The reactions of right wing commentators in papers such as the Daily Mail and Daily Telegraph have been little more than bizarre racist conspiracy theories, amounting to a crude attempt to yoke the riots to the ideological crusade against Muslims that underpins the “war on terror”.

Most commentators with even a passing connection to reality admit that the French riots have nothing to do with Islam and everything to do with decades of grinding poverty, racism and police brutality.

“The reality is that there is nothing particularly Muslim, or even French, about the violence,” wrote the liberal sociologist Olivier Roy in the New York Times. “Rather, we are witnessing the temporary rising up of one small part of a Western underclass culture that reaches from Paris to London to Los Angeles and beyond.”

He notes that “most of the rioters… wear the same hooded sweatshirts, listen to similar music and use slang in the same way as their counterparts in Los Angeles or Washington”.

Roy adds, “It is no accident that in French-dubbed versions of Hollywood films, African-American characters usually speak with the accent heard in the Paris banlieues.”

Poverty is a consistent factor in the history of urban riots, which date back to the earliest days of capitalism.


The economic slump in the last third of the 19th century reached its depths in 1886. A mass demonstration against unemployment in February of that year turned into a riot as it passed the gentlemen’s clubs of Pall Mall, central London.

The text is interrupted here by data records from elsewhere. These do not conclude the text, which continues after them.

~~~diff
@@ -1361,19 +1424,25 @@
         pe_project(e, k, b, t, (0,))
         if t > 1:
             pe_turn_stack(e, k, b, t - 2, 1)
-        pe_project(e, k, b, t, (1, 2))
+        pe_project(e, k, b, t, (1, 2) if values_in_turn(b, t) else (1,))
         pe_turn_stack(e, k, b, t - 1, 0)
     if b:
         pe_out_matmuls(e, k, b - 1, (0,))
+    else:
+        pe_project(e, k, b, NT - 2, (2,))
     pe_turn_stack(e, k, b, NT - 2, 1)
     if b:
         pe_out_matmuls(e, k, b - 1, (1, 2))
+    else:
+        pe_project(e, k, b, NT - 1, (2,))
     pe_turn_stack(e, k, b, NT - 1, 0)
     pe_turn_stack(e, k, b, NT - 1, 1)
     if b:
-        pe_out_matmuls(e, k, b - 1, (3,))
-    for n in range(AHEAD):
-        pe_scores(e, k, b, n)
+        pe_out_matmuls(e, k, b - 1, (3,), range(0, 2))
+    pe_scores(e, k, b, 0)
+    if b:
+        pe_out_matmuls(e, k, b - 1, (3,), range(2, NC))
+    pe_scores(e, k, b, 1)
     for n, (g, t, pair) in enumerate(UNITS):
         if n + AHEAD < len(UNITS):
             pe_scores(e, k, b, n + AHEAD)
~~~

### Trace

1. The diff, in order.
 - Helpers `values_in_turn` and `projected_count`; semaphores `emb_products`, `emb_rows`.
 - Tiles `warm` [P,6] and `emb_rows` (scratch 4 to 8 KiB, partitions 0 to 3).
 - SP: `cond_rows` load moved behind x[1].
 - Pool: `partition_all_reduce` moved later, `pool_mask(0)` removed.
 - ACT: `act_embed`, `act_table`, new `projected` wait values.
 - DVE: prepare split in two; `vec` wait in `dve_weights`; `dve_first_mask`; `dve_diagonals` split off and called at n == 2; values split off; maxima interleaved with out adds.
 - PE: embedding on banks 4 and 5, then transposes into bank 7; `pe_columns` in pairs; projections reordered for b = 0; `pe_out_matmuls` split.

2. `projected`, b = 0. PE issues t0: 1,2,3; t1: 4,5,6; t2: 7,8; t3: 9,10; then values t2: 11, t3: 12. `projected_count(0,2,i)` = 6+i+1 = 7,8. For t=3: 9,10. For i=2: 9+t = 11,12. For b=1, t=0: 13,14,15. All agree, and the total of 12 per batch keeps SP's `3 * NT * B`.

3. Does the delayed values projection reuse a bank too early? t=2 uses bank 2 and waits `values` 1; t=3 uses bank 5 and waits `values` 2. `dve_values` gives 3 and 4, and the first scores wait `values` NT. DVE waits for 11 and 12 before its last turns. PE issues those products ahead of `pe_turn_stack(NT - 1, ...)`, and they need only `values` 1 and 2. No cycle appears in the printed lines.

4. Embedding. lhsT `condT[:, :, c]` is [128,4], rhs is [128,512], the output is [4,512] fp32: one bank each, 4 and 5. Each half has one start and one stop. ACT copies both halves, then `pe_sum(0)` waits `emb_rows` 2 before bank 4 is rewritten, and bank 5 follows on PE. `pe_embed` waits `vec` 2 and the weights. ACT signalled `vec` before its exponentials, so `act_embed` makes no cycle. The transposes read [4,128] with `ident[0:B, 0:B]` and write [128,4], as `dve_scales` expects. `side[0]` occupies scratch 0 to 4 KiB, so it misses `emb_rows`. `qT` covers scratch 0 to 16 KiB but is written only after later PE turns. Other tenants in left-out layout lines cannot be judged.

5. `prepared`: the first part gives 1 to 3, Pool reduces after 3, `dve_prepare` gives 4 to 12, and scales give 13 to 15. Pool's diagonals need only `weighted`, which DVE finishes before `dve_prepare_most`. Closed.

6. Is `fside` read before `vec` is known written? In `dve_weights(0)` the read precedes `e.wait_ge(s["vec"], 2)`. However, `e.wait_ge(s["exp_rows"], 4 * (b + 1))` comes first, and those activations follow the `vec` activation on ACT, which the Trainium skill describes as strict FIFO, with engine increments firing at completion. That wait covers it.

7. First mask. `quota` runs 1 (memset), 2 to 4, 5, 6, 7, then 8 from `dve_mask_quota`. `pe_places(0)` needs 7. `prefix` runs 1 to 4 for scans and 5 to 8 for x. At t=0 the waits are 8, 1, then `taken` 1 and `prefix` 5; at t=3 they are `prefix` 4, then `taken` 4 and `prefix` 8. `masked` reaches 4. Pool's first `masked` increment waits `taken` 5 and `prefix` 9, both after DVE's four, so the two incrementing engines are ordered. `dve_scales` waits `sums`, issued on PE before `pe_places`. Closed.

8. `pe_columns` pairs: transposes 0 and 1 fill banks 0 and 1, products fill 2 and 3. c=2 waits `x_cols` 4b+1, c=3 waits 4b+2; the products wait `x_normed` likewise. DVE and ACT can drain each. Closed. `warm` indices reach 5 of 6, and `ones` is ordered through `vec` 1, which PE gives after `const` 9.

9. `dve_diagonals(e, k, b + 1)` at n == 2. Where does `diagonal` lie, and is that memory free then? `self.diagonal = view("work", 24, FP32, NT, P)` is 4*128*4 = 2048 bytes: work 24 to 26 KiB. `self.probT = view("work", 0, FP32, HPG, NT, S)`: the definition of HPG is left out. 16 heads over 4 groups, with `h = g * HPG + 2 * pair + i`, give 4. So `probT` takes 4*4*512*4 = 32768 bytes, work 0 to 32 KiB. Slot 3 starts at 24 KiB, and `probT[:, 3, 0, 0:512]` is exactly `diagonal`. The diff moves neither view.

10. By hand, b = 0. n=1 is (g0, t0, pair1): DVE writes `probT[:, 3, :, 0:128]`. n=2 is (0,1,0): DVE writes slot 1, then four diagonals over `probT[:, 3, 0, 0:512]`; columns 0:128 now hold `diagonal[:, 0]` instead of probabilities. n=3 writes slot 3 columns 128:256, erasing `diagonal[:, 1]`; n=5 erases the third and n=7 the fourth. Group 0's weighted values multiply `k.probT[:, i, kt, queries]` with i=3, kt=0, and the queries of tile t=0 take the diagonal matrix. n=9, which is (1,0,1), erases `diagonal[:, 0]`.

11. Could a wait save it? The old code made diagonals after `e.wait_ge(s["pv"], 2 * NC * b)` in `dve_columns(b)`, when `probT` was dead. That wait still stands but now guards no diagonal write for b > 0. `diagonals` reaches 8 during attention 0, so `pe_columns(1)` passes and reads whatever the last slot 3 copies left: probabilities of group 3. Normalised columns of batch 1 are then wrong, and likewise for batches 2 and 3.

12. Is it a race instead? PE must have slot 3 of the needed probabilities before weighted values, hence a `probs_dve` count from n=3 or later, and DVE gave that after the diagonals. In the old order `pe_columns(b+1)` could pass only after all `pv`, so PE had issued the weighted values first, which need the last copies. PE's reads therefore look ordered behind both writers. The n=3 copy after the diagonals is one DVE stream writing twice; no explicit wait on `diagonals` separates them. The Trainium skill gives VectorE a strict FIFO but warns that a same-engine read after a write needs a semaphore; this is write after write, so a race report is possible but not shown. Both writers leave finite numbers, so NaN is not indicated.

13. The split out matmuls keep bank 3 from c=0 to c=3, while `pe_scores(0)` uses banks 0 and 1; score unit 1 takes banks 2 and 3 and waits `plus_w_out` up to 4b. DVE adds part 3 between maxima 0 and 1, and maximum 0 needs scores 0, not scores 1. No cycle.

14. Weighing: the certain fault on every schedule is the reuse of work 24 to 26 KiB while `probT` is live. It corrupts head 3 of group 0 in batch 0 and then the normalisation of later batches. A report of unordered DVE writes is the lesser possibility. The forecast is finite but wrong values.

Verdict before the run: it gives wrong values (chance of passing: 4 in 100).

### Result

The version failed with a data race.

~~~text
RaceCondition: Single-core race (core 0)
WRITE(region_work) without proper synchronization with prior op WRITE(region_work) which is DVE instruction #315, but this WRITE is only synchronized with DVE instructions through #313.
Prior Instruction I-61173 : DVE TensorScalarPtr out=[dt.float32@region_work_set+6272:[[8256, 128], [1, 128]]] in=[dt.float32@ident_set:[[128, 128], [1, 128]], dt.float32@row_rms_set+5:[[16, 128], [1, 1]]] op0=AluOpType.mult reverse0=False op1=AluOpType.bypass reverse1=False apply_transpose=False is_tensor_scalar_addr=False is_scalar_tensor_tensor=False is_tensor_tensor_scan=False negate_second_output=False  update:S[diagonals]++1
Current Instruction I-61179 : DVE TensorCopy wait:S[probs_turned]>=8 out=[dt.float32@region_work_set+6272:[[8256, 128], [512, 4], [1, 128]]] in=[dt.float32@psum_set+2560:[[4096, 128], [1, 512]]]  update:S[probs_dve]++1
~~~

As one historian wrote, “All forms of property were assailed, all signs of wealth and privilege were attacked. In St James Street all the club windows down one side of the street were broken and in Piccadilly looting began. In Hyde Park the crowd overturned carriages and divested their wealthy occupants of their money and jewelry.”

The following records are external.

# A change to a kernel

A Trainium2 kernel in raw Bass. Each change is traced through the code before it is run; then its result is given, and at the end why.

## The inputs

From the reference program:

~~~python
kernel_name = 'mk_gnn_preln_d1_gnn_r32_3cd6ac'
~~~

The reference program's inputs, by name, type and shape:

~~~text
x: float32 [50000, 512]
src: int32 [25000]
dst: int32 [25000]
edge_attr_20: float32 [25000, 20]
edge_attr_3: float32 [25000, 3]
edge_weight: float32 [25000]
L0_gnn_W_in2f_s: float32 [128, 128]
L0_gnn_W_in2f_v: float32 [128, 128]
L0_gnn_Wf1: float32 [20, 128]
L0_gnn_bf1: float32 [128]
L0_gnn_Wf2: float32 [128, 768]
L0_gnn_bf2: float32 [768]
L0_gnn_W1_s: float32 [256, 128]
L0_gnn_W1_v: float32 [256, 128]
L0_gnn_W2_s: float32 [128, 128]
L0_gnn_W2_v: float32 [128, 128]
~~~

The return of mass unemployment in the early 1930s again brought mass demonstrations, and rioting.

In October 1931, 50,000 Glasgow unemployed defied a police ban on their demonstration which ended in a battle that “extended throughout the centre of the city. For hours it raged, shop windows were broken and extensive damage was done.”

Decades later, these riots generally came to be seen as understandable upsurges against suffering. But at the time the establishment and right wing labour leaders attacked them as the work of “criminals” that had nothing to do with the “respectable working classes”, who stoically suffered in silence.

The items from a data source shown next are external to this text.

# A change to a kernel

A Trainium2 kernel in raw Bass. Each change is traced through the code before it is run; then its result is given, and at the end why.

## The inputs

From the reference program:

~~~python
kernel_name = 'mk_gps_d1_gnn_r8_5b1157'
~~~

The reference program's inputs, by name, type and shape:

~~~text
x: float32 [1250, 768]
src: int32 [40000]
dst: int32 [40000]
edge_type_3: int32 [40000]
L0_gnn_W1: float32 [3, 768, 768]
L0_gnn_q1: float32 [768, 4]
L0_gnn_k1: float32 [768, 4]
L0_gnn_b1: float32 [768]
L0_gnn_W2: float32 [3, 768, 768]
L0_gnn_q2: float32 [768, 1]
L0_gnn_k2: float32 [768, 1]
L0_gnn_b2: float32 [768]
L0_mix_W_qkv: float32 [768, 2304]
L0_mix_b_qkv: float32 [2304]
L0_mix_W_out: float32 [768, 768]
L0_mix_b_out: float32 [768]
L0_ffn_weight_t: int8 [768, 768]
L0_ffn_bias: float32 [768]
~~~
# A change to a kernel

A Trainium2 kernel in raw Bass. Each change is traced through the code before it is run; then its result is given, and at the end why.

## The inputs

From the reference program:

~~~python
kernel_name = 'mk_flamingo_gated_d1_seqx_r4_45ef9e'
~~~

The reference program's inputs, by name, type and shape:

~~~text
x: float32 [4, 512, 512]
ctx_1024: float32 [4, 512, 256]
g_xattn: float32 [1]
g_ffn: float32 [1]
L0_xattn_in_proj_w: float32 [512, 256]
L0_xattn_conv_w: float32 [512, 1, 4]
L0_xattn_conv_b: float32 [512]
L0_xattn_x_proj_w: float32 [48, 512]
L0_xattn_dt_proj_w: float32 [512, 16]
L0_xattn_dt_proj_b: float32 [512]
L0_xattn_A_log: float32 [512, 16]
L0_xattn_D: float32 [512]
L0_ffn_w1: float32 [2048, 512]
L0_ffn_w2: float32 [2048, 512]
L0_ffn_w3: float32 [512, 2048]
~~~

That was also the response to the hundreds of inner city riots that swept the US between 1964 and 1968. An additional factor was that it was black ghettos that erupted. Poverty was endemic and racist police brutality was often the trigger.

The same was true in Britain’s inner cities in 1981 where large numbers of unemployed white youth joined blacks in battling the police.

On each occasion it was not simply enough for the left to recognise the underlying social conditions that led to the riots. It was imperative to challenge the offensive by the right, conceded to by many liberals, which sought to drive a wedge between “decent” workers and “criminal” youths lashing out against the police and burning cars.

These major riots were driven by the same frustrations that led to other more organised and collective acts of resistance at the time. And they are not aimless expressions of rage.

In fact, under certain circumstances, they can contribute to winning reforms and concessions from the state.


The 1960s ghetto uprisings in the US came at the same time as a burgeoning movement against the Vietnam war and a growing student revolt. The first stirrings of organised working class resistance in major workplaces came a little later.

The riots deepened the political crisis facing the US establishment and forced it to acknowledge that resources and jobs had to be brought into the ghettos.

Simarlarly, the 1980s riots in Britain forced the state to retreat from hardline policing strategies.

The existence of racism pushed its way into public debate, even though the official Scarman inquiry stopped short of admitting it was structured into British institutions.

The Tory government was forced to invest in inner city areas throughout much of the decade.

Above all, the experience of black and white young people fighting on the same side cemented the anti-racist atmosphere that had been built up through agitation against the Nazi National Front in the 1970s. And, fleetingly, riots can provide a sense of asserting some power and control against a hostile state.

As one participant in the Notting Hill riots in London in the 1970s recalled, “It was fantastically liberating at the time. There was a sense that you didn’t have to just take it from the police — if there’s enough of you the police will run away.

“But the question is — what do you do with that feeling?” That points to the limitations of riots. The spontaneous nature of such outbursts means that the police can always ultimately quell the disturbance.

This is especially so if it is contained in isolated working class areas. Writing after the 1981 riots Socialist Worker’s Chris Harman described how “riots rise like a rocket, but fall like a stick”.

More seriously, the lack of any overall direction and control means the force unleashed is diffuse and poorly targeted.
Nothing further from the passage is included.